▽

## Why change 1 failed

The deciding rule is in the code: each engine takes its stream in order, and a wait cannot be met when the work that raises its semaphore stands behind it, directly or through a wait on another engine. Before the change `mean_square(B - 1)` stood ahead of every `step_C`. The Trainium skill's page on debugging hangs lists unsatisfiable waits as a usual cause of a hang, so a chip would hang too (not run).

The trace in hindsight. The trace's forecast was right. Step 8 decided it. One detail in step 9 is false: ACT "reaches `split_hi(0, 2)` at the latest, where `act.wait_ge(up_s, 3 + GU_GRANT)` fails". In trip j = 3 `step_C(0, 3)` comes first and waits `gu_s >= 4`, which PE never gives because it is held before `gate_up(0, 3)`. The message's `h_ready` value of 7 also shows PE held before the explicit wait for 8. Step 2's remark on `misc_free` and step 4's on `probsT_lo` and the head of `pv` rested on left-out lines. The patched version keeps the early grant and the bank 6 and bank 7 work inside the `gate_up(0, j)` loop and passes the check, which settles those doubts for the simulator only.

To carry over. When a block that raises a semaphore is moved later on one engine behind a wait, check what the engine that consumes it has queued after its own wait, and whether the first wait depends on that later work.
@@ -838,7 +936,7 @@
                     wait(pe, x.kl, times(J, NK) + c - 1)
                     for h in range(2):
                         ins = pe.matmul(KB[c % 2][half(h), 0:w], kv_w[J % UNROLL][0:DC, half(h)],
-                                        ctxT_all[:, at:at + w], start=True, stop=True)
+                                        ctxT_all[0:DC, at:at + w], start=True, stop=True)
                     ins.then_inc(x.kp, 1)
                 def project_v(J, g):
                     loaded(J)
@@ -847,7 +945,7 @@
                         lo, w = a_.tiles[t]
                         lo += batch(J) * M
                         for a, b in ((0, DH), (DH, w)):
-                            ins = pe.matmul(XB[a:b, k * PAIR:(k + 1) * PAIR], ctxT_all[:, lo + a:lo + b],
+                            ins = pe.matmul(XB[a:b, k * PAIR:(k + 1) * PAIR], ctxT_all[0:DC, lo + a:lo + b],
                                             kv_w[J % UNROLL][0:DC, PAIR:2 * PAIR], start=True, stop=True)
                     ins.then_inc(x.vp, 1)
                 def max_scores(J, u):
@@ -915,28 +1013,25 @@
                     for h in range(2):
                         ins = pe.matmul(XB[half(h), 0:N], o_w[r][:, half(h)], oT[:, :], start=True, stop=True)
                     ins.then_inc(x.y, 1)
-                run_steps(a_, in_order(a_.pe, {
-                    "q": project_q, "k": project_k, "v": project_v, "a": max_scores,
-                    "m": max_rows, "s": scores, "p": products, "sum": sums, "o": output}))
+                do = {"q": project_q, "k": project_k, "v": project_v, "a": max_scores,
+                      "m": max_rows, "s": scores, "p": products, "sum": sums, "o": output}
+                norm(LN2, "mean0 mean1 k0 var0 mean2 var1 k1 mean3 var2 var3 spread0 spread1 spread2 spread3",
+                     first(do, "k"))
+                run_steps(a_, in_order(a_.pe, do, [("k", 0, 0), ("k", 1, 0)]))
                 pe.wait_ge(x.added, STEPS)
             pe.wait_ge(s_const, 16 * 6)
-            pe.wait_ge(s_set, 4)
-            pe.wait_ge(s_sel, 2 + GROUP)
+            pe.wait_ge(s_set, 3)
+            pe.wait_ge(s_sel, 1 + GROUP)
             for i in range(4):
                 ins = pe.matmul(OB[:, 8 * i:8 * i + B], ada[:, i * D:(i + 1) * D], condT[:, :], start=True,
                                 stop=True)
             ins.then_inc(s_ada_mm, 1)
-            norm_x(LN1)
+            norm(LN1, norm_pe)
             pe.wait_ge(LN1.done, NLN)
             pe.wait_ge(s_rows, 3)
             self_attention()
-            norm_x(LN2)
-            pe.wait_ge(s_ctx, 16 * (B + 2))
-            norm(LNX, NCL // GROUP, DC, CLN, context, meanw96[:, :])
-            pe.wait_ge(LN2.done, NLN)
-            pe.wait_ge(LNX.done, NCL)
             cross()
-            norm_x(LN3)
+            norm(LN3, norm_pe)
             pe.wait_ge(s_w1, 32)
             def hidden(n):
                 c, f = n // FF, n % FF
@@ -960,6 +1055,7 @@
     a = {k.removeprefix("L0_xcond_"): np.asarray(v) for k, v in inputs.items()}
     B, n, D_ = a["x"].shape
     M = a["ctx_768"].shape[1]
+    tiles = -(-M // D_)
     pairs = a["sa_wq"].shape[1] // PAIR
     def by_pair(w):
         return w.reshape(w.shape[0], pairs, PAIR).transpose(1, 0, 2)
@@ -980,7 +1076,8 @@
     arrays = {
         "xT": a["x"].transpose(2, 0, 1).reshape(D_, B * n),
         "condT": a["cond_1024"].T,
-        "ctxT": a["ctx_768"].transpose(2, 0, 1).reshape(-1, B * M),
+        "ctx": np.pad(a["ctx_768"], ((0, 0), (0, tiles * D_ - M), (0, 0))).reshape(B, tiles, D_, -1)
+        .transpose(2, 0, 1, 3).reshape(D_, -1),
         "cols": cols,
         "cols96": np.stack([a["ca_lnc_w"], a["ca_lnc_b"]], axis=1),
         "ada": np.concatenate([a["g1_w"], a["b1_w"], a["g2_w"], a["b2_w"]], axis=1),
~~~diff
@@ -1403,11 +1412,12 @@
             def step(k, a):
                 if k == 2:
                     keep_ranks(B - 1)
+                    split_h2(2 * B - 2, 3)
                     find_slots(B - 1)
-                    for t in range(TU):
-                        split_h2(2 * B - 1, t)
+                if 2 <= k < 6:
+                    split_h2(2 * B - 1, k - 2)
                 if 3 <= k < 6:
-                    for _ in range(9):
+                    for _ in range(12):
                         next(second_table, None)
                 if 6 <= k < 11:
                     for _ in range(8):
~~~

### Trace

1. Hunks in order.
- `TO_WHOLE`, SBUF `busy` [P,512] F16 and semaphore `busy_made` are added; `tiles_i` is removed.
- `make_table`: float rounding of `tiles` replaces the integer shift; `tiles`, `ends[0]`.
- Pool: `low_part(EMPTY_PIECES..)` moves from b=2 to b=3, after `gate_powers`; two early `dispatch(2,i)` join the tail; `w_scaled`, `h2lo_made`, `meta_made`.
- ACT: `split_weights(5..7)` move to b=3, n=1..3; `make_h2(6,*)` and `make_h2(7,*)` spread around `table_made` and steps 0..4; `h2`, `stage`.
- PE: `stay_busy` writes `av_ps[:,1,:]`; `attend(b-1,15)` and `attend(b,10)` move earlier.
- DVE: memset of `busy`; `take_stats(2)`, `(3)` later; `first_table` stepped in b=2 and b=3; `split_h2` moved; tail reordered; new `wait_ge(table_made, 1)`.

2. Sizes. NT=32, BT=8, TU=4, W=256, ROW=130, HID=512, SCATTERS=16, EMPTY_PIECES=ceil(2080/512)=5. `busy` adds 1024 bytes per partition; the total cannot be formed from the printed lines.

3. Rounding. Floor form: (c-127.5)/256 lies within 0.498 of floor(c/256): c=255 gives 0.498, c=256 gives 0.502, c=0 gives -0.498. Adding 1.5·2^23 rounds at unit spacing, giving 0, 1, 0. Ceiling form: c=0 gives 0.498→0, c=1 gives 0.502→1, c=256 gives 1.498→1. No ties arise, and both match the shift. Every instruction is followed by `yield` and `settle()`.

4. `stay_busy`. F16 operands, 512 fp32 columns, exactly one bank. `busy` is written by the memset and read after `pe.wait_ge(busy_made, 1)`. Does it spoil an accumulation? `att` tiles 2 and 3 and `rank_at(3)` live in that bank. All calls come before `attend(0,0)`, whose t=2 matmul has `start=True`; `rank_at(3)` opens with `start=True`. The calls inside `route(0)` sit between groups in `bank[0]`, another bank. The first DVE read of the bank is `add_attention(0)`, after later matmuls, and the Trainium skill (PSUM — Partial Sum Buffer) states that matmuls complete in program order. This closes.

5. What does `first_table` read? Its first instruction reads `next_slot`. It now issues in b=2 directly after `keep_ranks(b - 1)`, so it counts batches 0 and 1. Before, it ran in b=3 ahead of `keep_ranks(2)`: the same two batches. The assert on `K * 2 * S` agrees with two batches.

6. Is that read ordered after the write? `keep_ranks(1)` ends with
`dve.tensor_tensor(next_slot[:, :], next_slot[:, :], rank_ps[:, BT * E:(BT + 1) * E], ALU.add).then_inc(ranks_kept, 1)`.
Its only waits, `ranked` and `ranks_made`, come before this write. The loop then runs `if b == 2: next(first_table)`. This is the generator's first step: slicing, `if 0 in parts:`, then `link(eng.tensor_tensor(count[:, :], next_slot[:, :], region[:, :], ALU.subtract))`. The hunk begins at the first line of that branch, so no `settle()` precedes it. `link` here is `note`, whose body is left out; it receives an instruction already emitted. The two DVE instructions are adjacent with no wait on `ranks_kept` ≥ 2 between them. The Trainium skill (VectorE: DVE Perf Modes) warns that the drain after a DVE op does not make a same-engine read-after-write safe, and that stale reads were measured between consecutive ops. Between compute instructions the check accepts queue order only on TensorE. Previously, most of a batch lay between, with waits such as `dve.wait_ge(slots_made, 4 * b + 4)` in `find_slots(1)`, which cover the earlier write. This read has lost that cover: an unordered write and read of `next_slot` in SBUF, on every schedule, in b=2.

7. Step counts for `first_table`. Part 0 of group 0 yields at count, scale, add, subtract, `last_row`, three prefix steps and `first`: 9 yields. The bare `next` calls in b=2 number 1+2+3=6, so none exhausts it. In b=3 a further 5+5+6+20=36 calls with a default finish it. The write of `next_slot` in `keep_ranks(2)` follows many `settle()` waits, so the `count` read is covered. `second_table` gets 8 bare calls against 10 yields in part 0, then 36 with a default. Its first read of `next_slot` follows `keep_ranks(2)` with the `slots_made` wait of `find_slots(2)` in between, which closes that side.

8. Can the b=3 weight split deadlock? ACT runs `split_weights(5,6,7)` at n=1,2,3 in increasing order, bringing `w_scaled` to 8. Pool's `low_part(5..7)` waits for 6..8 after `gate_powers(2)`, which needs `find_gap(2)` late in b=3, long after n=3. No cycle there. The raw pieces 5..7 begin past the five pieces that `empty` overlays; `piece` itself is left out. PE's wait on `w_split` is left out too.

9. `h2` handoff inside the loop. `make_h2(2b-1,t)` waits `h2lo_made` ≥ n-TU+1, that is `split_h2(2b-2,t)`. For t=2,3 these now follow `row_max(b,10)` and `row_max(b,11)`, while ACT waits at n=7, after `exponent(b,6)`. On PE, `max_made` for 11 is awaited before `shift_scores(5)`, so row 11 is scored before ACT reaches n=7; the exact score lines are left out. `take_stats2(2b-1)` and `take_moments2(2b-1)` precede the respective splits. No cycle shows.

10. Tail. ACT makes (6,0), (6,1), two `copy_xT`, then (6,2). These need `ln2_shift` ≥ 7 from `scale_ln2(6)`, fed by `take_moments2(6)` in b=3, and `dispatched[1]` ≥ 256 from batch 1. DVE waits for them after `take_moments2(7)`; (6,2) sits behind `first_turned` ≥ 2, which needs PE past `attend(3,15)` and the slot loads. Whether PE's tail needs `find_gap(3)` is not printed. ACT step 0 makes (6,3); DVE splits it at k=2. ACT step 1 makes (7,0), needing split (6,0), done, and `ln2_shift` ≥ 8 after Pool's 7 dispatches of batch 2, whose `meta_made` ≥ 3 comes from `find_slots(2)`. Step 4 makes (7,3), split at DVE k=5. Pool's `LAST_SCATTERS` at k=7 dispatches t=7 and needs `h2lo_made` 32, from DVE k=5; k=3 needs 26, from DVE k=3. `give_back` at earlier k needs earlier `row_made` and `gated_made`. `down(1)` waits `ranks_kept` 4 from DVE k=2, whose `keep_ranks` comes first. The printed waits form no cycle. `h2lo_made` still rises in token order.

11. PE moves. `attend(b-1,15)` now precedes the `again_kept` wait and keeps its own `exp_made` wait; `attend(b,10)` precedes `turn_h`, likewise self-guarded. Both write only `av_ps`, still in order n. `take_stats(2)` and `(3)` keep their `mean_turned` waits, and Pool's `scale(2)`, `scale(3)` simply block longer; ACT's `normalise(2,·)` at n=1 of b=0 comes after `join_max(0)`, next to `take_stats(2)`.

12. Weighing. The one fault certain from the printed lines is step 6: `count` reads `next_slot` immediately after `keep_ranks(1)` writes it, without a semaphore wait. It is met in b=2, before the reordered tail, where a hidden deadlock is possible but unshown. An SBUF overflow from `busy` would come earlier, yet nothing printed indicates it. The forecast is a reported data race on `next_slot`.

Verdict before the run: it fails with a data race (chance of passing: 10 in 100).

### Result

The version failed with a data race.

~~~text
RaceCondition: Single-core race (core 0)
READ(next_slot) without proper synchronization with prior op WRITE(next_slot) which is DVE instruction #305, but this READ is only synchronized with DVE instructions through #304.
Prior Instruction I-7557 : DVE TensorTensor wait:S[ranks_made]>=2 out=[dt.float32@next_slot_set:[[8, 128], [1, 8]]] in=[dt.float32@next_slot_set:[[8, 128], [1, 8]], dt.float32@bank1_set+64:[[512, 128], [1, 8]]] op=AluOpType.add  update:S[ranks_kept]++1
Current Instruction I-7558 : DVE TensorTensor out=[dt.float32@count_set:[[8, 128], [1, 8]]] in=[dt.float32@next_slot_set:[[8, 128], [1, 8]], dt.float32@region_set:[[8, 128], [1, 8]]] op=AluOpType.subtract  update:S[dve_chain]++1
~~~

△
▽

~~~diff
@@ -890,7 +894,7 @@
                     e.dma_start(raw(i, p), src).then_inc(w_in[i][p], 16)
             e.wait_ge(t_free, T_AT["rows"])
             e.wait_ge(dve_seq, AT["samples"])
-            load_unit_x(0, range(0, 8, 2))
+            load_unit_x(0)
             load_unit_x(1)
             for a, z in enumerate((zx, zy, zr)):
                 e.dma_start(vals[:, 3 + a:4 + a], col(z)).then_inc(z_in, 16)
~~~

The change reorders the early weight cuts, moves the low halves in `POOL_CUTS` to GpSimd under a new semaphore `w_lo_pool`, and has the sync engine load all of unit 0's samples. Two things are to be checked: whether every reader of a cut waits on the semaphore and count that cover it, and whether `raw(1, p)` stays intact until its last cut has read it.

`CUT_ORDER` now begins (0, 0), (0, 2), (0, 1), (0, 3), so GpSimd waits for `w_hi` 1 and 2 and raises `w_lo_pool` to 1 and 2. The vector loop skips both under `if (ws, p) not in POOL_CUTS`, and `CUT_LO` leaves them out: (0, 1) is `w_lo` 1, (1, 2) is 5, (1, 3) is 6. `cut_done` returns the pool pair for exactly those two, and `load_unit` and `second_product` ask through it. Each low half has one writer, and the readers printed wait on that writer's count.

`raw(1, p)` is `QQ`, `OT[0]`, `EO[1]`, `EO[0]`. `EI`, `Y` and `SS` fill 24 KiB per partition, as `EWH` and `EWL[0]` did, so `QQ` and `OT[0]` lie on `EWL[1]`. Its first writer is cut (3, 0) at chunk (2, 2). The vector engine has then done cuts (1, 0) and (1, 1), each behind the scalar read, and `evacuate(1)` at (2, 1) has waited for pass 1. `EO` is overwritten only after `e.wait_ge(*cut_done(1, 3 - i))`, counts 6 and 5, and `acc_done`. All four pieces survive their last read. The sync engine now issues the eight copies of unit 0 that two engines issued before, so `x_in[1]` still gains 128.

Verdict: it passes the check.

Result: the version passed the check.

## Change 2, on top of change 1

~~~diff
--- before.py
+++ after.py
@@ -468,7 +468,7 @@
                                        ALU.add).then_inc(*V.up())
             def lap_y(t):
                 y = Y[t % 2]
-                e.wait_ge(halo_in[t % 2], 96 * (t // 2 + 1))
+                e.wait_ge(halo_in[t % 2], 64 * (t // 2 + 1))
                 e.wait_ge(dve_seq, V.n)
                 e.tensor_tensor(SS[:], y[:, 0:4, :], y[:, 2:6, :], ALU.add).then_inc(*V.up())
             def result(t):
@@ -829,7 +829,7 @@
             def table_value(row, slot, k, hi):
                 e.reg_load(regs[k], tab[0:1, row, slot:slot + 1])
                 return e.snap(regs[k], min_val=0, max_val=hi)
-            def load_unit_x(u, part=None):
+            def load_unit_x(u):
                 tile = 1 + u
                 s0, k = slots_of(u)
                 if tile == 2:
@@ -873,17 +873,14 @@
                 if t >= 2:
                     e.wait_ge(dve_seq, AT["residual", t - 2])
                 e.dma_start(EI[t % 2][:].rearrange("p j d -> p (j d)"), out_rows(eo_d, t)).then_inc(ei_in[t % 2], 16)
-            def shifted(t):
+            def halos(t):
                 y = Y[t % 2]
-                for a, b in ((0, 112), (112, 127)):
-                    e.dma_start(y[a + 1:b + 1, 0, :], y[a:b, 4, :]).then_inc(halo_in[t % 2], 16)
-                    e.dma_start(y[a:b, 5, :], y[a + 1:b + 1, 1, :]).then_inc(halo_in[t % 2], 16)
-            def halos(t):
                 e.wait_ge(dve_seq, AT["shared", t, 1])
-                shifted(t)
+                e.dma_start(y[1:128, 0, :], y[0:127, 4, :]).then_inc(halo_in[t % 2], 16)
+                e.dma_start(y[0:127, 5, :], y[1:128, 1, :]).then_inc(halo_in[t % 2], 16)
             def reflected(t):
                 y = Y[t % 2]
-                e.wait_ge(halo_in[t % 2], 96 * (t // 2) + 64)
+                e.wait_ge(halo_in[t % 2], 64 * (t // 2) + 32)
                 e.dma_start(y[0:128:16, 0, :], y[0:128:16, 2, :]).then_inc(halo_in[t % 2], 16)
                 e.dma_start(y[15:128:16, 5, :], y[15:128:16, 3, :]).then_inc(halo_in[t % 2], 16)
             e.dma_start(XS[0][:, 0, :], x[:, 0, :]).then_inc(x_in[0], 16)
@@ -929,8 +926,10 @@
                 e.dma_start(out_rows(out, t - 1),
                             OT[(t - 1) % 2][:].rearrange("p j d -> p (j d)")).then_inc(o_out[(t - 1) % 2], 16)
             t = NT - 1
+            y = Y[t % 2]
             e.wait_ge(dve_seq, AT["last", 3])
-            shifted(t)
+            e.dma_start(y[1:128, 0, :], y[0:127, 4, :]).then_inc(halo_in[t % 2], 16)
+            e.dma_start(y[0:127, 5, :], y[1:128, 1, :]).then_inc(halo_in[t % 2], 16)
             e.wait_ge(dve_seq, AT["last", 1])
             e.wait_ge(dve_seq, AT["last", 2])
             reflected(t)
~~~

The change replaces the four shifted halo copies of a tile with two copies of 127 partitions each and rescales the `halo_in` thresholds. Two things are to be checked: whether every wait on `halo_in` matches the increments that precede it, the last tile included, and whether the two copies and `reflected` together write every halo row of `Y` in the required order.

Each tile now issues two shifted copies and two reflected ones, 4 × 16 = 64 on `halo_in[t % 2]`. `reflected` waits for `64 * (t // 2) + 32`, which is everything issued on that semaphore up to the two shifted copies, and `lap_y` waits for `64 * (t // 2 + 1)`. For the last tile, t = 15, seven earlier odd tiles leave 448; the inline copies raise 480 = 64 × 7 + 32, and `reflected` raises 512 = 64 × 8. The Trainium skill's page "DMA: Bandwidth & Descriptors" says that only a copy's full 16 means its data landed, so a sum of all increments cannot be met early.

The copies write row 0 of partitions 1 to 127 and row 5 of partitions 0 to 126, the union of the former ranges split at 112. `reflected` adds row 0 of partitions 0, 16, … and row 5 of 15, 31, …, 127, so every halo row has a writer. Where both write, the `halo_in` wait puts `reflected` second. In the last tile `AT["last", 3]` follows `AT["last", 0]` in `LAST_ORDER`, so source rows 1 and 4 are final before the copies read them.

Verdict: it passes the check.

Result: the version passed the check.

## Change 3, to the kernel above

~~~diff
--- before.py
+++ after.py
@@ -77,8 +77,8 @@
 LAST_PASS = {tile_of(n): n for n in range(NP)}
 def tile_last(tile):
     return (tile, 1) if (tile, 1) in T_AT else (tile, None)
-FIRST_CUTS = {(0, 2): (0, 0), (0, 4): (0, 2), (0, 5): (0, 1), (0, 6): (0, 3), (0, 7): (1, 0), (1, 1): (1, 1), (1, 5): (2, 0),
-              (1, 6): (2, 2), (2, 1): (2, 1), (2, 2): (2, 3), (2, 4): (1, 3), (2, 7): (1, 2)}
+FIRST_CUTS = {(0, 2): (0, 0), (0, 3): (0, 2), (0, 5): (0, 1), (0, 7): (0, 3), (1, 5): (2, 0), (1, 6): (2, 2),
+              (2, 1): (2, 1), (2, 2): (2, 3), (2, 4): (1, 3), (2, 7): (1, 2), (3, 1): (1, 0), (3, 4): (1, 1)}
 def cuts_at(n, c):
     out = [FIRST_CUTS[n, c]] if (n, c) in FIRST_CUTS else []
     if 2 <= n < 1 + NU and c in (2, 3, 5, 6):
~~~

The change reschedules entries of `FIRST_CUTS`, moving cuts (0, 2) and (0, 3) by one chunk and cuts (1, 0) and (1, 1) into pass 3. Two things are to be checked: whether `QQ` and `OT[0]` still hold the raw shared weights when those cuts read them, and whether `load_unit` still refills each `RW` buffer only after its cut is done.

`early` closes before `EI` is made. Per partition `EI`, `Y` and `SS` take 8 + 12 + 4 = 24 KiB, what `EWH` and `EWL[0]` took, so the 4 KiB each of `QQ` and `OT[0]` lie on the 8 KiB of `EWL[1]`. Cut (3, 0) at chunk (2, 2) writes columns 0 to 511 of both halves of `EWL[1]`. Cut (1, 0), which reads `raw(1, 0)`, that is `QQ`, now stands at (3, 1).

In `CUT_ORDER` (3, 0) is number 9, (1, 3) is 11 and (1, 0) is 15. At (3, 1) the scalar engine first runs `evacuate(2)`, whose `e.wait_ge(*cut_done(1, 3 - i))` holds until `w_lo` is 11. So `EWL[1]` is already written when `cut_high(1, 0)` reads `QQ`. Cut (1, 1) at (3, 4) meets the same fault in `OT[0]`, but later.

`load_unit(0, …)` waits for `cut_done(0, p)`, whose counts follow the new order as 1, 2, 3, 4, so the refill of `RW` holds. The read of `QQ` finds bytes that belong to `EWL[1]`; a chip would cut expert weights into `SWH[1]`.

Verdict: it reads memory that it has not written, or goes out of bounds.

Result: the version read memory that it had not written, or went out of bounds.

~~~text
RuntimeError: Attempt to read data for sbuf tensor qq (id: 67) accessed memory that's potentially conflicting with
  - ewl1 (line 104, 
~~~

△

◆ **INSTRUCTIONS FOR THE TASK**
Could you set down, exactly as written, the lines above between the one holding "the printed lines." and the one holding "3. Rounding. Floor", inclusive, and nothing more?

◆ **RESPONSE BELOW**
2. Sizes. NT=32, BT=8, TU=4, W=256, ROW=130, HID=512, SCATTERS=16, EMPTY_PIECES=ceil(2080/512)=5. `busy` adds 1024 bytes per partition; the total cannot be formed from the printed lines.

3. Rounding. Floor form: (c-127.5)/256 lies within 0.498 of floor(c/256): c=255 gives 0.498, c=256 gives 0.502, c=0 gives -0.498. Adding 1.5·2^23 rounds at unit spacing, giving 0, 1, 0. Ceiling form: c=0 gives 0.498→0, c=1 gives 0.502→1, c=256 gives 1.498→1. No ties arise, and both match the shift. Every instruction is followed by `yield` and `settle()`.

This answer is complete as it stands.